— Work required —
Return each line exactly as written. Begin with the first line of the entries and end with the line that has "act.wait_ge(pad_zero, 1)".

— Excerpts from a dataset —

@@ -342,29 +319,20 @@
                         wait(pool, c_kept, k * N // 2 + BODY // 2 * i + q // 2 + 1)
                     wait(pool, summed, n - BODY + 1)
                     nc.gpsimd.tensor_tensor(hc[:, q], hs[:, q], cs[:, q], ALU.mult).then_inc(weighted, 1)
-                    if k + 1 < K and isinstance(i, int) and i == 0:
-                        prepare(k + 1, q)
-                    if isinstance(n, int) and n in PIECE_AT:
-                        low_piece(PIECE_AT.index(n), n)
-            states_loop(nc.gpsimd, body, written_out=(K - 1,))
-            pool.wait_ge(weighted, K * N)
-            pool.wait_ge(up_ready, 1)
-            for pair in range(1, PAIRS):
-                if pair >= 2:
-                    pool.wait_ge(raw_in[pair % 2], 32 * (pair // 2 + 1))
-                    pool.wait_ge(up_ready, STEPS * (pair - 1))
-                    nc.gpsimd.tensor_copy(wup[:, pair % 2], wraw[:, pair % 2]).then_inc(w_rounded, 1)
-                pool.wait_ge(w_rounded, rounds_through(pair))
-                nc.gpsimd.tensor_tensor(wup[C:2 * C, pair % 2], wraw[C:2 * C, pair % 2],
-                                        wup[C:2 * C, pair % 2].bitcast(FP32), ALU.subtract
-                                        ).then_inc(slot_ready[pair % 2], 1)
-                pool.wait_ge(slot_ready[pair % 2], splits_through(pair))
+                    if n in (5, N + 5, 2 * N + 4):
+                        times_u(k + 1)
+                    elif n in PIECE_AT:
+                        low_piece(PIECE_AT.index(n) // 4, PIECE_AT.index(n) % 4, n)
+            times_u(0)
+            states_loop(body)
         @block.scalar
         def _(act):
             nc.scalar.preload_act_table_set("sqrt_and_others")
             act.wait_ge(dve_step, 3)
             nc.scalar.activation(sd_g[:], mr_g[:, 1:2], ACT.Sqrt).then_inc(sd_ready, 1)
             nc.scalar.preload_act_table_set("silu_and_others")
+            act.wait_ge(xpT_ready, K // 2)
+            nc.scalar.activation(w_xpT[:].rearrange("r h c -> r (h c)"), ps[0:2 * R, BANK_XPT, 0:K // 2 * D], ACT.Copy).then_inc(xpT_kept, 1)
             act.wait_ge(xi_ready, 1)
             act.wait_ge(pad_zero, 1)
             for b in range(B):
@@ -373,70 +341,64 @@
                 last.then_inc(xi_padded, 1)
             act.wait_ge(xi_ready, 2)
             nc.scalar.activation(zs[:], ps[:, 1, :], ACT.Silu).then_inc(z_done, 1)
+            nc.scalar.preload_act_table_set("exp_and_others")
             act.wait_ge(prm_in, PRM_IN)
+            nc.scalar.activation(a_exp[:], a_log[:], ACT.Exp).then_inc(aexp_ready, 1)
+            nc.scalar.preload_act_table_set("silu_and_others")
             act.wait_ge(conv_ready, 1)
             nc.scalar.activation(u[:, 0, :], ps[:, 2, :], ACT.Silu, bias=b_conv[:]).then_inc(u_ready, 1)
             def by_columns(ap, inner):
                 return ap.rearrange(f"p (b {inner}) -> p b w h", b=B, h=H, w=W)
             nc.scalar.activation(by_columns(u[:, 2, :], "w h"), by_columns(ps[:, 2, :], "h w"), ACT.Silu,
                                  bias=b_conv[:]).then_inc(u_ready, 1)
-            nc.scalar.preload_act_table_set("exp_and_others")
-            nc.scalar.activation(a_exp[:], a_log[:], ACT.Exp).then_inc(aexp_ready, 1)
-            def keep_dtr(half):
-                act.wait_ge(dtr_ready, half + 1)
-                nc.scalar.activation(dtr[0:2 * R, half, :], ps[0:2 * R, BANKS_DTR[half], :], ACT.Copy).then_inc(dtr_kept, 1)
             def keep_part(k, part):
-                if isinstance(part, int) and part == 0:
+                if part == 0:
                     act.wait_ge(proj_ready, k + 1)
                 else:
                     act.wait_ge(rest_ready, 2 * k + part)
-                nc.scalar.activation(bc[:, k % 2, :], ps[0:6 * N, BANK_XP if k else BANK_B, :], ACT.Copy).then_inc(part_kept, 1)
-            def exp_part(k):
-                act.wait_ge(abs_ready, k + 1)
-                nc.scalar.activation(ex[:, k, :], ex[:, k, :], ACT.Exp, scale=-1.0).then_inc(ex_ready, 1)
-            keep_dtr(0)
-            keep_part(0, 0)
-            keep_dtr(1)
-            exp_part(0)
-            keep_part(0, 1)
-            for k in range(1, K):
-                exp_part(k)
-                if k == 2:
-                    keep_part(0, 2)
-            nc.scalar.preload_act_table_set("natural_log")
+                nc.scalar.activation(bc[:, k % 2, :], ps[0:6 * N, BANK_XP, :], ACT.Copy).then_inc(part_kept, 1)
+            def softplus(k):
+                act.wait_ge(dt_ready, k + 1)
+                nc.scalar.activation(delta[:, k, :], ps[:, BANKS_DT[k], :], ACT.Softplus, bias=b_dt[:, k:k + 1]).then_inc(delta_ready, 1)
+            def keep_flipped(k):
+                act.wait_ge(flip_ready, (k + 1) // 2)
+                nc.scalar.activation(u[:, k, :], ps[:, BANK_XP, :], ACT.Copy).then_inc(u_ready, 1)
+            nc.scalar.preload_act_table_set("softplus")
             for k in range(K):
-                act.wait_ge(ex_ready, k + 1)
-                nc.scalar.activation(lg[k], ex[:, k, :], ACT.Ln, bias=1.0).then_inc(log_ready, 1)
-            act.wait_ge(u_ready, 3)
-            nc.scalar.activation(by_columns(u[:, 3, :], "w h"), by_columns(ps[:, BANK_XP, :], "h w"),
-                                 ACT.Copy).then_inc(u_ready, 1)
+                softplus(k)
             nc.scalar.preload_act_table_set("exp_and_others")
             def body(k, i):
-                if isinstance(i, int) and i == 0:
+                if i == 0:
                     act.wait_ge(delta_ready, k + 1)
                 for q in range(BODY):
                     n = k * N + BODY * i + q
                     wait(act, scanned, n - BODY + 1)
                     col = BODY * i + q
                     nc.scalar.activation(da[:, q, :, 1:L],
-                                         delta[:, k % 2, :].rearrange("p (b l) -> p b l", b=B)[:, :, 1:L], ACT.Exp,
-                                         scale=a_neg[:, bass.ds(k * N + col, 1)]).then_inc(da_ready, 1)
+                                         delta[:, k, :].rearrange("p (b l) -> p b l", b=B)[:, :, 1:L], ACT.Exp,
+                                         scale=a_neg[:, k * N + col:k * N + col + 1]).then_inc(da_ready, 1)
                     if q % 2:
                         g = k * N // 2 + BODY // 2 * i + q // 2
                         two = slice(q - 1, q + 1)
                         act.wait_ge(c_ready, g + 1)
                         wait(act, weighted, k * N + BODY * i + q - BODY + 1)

— Solved problem —
@@ -342,29 +319,20 @@
                         wait(pool, c_kept, k * N // 2 + BODY // 2 * i + q // 2 + 1)
                     wait(pool, summed, n - BODY + 1)
                     nc.gpsimd.tensor_tensor(hc[:, q], hs[:, q], cs[:, q], ALU.mult).then_inc(weighted, 1)
-                    if k + 1 < K and isinstance(i, int) and i == 0:
-                        prepare(k + 1, q)
-                    if isinstance(n, int) and n in PIECE_AT:
-                        low_piece(PIECE_AT.index(n), n)
-            states_loop(nc.gpsimd, body, written_out=(K - 1,))
-            pool.wait_ge(weighted, K * N)
-            pool.wait_ge(up_ready, 1)
-            for pair in range(1, PAIRS):
-                if pair >= 2:
-                    pool.wait_ge(raw_in[pair % 2], 32 * (pair // 2 + 1))
-                    pool.wait_ge(up_ready, STEPS * (pair - 1))
-                    nc.gpsimd.tensor_copy(wup[:, pair % 2], wraw[:, pair % 2]).then_inc(w_rounded, 1)
-                pool.wait_ge(w_rounded, rounds_through(pair))
-                nc.gpsimd.tensor_tensor(wup[C:2 * C, pair % 2], wraw[C:2 * C, pair % 2],
-                                        wup[C:2 * C, pair % 2].bitcast(FP32), ALU.subtract
-                                        ).then_inc(slot_ready[pair % 2], 1)
-                pool.wait_ge(slot_ready[pair % 2], splits_through(pair))
+                    if n in (5, N + 5, 2 * N + 4):
+                        times_u(k + 1)
+                    elif n in PIECE_AT:
+                        low_piece(PIECE_AT.index(n) // 4, PIECE_AT.index(n) % 4, n)
+            times_u(0)
+            states_loop(body)
         @block.scalar
         def _(act):
             nc.scalar.preload_act_table_set("sqrt_and_others")
             act.wait_ge(dve_step, 3)
             nc.scalar.activation(sd_g[:], mr_g[:, 1:2], ACT.Sqrt).then_inc(sd_ready, 1)
             nc.scalar.preload_act_table_set("silu_and_others")
+            act.wait_ge(xpT_ready, K // 2)
+            nc.scalar.activation(w_xpT[:].rearrange("r h c -> r (h c)"), ps[0:2 * R, BANK_XPT, 0:K // 2 * D], ACT.Copy).then_inc(xpT_kept, 1)
             act.wait_ge(xi_ready, 1)
             act.wait_ge(pad_zero, 1)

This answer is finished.